After a month in the Balkans in mid-2019, I can say that I am very proud of what the EU is doing there to support prosperity, stability and democracy, and it’s money well spent to avoid future conflicts. People who want to leave the EU because of this kind of spending and to axe the foreign aid budget are ridiculously selfish and short-sighted.
I do hope that the Brexiteers actually get on and try to make it work, but they’ll probably go on blaming the EU and anyone who disagrees with them for undermining the project.

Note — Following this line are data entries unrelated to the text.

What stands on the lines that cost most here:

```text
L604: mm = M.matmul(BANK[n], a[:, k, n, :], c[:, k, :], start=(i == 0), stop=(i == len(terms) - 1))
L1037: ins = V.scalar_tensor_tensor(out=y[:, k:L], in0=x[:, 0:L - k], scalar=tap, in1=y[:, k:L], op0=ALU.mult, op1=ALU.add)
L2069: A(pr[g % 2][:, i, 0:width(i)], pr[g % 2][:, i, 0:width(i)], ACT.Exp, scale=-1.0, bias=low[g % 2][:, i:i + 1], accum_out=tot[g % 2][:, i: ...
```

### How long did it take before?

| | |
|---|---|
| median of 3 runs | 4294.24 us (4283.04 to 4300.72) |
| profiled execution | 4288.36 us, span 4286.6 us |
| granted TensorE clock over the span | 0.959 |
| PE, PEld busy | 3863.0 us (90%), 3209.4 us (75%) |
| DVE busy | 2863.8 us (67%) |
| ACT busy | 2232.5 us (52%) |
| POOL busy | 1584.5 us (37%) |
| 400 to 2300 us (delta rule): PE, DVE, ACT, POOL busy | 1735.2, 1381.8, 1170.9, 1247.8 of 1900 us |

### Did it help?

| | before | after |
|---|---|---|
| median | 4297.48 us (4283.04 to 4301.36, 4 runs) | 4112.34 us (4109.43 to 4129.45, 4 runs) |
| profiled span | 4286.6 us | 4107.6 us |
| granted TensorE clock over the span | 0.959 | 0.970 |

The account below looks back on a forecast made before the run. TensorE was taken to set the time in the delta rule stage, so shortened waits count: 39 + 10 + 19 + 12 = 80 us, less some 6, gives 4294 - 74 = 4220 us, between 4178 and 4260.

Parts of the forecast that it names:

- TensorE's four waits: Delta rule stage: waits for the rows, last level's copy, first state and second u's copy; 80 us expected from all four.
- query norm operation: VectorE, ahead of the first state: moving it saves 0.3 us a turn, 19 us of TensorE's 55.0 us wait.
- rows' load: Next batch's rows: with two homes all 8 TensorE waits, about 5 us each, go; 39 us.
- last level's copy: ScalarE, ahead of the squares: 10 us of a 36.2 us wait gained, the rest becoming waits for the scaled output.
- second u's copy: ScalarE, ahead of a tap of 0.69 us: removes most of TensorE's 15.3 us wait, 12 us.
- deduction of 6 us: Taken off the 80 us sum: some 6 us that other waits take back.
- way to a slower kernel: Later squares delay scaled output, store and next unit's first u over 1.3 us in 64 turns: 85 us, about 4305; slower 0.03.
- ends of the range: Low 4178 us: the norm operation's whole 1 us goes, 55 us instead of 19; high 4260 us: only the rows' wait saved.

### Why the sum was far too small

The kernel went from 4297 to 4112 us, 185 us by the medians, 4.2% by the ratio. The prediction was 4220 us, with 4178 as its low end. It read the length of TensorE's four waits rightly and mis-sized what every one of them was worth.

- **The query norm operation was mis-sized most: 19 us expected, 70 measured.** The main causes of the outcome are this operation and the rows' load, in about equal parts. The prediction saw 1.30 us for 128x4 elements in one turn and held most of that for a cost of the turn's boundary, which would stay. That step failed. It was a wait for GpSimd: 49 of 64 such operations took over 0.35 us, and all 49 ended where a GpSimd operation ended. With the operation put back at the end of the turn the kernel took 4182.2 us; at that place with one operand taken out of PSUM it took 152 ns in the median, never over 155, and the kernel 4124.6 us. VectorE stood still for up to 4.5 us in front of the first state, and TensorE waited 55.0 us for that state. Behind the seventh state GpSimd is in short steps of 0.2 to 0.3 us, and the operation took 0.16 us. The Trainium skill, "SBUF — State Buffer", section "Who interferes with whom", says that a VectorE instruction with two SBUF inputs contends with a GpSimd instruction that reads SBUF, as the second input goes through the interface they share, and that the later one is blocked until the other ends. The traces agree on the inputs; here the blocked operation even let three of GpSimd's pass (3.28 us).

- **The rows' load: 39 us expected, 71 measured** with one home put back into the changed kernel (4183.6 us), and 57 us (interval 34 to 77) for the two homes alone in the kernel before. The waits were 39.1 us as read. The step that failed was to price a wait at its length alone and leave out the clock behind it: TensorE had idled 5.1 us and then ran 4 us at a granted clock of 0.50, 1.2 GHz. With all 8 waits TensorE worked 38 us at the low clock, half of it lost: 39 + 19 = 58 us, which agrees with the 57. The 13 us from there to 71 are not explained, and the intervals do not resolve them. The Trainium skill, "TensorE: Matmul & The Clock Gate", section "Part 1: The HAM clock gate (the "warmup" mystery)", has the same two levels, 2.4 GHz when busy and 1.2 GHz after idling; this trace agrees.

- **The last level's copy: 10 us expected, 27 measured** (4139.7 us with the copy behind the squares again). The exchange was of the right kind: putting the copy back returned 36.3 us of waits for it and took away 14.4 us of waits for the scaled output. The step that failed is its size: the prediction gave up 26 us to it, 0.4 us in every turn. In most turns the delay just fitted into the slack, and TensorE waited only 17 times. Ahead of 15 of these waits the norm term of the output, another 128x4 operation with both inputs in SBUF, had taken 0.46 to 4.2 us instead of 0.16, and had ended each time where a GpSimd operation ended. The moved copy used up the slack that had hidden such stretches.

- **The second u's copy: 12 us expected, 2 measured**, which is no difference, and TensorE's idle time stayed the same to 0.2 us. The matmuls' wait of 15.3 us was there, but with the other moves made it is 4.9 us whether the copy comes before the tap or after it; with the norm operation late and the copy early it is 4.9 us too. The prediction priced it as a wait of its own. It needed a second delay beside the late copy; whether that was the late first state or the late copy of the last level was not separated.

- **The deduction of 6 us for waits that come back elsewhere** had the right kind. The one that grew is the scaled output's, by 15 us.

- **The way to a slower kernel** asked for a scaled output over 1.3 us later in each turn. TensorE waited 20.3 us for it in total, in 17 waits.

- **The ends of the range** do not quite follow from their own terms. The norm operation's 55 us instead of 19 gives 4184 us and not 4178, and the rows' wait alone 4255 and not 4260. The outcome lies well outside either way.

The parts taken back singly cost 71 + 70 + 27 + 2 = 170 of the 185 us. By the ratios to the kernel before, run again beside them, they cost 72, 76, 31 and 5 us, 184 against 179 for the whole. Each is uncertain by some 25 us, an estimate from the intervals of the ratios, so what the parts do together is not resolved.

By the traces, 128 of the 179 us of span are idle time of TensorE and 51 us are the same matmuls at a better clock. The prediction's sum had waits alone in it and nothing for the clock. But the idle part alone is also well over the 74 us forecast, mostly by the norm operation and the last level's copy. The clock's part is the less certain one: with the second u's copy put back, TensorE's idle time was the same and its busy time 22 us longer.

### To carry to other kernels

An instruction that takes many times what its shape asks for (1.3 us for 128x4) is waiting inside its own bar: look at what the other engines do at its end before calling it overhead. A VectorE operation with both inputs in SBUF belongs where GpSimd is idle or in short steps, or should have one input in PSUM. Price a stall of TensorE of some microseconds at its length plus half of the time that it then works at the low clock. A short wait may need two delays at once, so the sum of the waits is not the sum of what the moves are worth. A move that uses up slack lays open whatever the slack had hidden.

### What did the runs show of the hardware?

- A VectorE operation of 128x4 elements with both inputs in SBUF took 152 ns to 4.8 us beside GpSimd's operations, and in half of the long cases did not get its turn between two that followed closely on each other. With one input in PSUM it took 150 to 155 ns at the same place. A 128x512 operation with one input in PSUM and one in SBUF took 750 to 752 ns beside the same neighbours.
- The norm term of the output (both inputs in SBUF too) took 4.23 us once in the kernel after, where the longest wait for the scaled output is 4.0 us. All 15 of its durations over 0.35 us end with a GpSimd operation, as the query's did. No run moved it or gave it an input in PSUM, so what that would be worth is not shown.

Or perhaps they will shut up when they see what their brave new world of trading with the Faroe Islands and New Zealand and eating chlorinated chicken while the NHS is ripped apart is really like. I dare say we will eventually rejoin the EU, but certainly not on the advantageous terms we’ve enjoyed until now, with all our opt-outs and rebates.
So there you have it in a nutshell – and if any post deserves the ‘unravelling’ category on Unraveltravel.org, this is it – although in fact we originally meant it to mean something more like unwinding.